BitNet: Inference framework for 1-bit LLMs

Scope and Nature of the Release

  • The “100B 1‑bit model” title is widely viewed as misleading.
  • The repo provides an inference framework (bitnet.cpp) that can run a 100B-class BitNet model on CPUs; no such 100B model is actually trained or released.
  • Existing official BitNet models are small (≈1–3B parameters).
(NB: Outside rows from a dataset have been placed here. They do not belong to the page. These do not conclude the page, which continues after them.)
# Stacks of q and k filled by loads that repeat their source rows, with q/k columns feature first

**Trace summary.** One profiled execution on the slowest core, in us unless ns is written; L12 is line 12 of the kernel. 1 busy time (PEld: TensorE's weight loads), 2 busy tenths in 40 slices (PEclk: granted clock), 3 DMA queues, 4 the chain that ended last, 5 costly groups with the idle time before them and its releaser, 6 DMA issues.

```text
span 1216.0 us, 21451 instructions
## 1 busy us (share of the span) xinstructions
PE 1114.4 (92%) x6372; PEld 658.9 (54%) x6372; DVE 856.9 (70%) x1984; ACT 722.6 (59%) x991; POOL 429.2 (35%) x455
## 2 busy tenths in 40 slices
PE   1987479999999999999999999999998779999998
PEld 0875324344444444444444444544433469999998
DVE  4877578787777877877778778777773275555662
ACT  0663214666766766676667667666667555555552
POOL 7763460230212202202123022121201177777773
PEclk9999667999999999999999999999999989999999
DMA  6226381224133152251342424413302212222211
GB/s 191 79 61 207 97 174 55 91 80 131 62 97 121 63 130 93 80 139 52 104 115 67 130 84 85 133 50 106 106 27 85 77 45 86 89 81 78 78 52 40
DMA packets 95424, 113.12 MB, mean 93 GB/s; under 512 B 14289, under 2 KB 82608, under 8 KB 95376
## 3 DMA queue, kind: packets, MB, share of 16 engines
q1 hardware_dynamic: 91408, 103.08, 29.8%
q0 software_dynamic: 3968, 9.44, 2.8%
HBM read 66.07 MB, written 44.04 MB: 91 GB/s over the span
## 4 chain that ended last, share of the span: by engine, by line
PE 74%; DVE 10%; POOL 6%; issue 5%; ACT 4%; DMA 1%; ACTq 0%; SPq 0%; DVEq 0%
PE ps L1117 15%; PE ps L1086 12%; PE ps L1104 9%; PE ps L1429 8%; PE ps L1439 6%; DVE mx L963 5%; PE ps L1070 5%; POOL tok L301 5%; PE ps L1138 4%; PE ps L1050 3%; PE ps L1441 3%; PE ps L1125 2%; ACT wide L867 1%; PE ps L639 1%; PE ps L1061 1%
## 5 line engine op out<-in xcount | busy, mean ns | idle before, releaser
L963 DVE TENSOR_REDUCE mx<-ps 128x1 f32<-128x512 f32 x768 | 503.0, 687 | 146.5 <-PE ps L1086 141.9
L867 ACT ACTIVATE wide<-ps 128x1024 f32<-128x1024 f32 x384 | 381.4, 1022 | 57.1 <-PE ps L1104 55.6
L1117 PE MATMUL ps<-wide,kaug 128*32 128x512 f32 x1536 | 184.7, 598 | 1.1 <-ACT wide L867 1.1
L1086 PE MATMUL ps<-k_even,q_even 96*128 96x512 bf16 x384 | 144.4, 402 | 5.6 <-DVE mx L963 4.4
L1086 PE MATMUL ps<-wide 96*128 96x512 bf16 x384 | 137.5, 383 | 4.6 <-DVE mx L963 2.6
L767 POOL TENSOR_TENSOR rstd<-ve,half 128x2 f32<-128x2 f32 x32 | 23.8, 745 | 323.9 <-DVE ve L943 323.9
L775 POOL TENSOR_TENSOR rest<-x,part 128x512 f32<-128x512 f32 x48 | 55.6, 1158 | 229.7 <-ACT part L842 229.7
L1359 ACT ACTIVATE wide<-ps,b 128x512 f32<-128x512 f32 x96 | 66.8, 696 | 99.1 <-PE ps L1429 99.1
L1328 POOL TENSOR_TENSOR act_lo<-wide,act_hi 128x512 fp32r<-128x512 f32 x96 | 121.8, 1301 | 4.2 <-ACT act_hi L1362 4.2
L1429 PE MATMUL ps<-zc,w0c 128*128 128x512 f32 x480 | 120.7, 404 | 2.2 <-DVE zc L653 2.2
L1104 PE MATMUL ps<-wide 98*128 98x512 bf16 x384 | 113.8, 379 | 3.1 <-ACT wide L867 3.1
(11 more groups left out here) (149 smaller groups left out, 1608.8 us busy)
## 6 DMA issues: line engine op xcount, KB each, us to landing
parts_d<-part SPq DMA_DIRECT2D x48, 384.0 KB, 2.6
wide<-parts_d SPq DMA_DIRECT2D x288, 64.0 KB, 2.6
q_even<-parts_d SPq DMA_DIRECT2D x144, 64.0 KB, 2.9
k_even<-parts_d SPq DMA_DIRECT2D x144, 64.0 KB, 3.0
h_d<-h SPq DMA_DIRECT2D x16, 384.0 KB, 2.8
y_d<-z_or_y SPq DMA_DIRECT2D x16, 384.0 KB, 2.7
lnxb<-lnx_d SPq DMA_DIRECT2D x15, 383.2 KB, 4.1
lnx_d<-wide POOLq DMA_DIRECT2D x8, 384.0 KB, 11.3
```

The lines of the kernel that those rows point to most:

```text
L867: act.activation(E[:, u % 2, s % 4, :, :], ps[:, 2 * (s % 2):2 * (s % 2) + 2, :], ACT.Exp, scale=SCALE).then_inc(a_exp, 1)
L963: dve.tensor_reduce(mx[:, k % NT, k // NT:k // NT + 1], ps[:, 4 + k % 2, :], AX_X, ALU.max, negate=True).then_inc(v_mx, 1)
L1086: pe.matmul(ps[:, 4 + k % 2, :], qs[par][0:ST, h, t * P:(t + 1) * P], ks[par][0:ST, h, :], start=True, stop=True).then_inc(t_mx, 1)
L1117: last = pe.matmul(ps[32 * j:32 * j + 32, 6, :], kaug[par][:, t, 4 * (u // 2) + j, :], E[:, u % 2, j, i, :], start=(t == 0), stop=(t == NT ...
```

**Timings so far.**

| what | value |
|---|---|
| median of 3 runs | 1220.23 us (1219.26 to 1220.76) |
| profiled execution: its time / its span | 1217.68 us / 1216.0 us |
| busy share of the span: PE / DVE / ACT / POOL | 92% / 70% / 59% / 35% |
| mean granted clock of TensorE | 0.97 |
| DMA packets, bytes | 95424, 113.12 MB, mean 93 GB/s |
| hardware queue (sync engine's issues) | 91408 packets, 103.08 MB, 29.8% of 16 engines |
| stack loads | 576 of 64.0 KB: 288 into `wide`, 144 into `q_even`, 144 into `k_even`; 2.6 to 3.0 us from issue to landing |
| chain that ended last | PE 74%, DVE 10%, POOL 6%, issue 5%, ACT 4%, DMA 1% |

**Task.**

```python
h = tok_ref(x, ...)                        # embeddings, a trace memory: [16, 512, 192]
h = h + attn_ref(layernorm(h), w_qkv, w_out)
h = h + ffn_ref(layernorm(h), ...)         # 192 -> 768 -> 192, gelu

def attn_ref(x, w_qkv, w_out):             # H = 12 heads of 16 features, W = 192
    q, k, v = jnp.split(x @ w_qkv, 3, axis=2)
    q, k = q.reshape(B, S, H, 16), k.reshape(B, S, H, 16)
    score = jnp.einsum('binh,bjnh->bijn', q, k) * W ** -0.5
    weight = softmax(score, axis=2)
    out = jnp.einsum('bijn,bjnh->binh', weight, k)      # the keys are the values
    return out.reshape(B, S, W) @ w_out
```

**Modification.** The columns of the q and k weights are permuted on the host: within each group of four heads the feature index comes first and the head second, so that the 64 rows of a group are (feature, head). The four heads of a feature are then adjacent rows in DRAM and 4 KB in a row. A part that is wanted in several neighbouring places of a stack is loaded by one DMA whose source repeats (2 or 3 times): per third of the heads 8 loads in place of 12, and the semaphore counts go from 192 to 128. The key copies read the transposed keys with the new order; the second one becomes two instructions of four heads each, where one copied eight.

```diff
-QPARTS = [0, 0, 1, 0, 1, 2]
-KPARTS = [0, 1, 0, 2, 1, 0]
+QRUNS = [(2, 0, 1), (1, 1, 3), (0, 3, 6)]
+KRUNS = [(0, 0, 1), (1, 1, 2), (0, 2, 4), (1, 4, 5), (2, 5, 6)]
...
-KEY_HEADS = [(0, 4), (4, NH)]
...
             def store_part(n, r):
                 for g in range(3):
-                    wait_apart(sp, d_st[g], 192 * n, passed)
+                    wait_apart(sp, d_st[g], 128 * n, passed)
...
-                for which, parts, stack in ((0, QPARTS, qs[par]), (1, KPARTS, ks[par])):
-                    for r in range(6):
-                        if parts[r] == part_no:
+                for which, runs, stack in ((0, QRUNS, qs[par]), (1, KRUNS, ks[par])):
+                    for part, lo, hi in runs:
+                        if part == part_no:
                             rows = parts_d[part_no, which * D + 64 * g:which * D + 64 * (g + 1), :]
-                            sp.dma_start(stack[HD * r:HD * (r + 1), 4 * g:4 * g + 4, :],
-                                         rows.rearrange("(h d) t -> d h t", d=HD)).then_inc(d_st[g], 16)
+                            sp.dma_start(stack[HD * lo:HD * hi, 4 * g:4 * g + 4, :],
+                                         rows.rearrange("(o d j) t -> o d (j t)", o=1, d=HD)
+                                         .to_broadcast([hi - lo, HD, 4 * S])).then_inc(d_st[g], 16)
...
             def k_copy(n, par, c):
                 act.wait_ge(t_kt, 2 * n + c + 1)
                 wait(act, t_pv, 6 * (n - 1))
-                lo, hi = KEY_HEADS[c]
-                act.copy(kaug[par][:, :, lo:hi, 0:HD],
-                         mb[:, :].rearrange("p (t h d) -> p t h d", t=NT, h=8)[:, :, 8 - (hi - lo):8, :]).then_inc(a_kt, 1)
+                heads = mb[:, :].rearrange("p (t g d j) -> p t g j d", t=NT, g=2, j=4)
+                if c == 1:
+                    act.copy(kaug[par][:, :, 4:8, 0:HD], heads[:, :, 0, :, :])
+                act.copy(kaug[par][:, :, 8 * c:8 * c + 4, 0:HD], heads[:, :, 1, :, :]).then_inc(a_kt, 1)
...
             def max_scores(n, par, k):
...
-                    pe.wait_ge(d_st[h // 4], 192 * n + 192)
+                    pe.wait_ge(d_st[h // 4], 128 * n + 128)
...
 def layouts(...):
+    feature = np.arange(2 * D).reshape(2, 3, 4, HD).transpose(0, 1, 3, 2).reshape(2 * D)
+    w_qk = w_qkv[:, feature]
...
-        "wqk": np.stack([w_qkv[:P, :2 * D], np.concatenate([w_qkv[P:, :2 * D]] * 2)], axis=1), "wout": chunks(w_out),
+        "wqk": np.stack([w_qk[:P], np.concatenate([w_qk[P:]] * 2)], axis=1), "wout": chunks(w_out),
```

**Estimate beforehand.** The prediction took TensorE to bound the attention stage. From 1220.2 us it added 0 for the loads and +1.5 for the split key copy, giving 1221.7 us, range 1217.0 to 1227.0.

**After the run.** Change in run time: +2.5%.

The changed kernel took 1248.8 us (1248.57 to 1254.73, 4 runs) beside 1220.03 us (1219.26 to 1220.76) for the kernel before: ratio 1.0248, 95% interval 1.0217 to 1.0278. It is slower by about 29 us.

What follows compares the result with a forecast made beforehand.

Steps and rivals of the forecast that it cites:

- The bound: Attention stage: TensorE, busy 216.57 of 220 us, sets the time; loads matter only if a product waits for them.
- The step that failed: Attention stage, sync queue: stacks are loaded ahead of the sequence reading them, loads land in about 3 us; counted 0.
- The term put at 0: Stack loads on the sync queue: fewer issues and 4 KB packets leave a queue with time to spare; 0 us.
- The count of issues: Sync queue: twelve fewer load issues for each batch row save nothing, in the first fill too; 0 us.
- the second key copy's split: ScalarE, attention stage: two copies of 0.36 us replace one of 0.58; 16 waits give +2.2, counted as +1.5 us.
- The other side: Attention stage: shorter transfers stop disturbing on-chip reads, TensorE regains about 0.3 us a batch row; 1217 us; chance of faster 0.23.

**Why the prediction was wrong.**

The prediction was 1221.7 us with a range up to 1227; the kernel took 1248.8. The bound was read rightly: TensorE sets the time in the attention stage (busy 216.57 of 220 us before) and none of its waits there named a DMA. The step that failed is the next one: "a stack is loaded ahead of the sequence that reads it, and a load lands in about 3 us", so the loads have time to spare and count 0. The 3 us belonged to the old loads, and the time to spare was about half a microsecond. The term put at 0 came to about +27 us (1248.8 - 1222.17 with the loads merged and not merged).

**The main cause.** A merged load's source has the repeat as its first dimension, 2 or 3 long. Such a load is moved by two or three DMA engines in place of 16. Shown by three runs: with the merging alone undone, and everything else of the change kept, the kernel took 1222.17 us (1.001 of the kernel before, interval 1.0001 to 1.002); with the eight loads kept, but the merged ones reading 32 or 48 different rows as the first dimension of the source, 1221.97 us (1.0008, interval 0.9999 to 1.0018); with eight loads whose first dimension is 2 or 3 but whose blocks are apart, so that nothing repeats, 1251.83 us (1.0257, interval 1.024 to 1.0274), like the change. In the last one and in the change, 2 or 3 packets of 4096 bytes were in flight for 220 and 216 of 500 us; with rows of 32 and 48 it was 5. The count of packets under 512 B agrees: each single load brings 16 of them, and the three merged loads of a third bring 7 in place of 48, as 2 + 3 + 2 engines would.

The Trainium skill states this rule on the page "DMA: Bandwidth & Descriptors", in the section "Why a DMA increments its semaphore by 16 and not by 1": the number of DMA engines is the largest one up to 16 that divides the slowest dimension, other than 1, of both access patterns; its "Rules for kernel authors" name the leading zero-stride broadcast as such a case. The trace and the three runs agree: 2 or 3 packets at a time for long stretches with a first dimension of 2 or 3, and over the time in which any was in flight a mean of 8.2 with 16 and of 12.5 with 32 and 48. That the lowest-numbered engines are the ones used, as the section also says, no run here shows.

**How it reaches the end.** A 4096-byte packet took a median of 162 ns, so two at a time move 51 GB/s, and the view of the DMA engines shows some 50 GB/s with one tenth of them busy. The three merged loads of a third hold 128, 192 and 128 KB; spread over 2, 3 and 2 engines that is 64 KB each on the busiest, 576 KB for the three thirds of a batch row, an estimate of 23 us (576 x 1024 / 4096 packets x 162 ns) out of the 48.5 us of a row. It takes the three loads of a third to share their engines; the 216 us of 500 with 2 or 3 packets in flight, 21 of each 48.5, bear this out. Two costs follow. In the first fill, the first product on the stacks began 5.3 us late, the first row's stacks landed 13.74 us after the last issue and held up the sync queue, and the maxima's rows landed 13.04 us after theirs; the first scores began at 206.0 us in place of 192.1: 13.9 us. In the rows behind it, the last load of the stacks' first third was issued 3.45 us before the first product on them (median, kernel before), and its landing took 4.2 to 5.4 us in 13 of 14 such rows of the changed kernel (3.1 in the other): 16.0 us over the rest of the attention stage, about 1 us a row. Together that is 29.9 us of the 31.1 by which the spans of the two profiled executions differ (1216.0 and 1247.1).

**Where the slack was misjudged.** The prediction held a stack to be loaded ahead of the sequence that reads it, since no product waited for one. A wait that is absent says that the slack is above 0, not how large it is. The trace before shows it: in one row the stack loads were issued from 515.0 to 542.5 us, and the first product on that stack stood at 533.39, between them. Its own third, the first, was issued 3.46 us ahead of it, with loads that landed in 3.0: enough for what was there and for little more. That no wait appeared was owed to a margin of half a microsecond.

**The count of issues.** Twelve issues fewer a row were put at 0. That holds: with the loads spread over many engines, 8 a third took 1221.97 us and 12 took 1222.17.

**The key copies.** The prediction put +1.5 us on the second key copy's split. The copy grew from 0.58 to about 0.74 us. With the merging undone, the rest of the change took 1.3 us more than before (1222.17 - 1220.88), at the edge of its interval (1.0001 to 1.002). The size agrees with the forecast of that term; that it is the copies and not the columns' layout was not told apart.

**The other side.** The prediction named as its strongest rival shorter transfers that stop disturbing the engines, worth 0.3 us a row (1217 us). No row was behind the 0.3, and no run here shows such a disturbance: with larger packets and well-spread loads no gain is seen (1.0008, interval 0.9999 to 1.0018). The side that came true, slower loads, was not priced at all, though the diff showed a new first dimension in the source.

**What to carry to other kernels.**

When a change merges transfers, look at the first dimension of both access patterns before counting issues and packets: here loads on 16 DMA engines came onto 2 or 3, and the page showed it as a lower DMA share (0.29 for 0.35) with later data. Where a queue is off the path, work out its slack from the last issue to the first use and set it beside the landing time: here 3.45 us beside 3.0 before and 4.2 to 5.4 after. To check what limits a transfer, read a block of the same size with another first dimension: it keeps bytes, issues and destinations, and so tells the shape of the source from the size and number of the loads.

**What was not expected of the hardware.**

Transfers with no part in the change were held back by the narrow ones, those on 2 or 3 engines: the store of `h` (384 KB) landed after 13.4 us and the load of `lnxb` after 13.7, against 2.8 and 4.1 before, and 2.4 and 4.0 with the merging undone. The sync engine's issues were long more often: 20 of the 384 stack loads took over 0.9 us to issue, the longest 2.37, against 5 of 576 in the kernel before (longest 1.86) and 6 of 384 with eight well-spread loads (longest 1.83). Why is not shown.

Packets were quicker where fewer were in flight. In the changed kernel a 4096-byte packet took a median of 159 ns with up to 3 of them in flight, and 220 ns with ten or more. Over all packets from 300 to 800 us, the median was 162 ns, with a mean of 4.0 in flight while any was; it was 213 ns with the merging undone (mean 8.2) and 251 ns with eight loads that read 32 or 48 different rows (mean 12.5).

The largest mentioned in docs/papers is 10B, used only for experiments.

1-Bit vs 1.58-Bit / Ternary Weights

  • The models are ternary (values in {−1, 0, 1}), which have entropy ≈1.58 bits per parameter, not strictly 1 bit.
  • Implementation uses 2 physical bits per weight (e.g., sign + value), sometimes packing 4 symbols per byte for simplicity.
  • “1‑bit LLM” is seen as marketing shorthand; several commenters prefer calling it “1‑trit” or 1.58‑bit.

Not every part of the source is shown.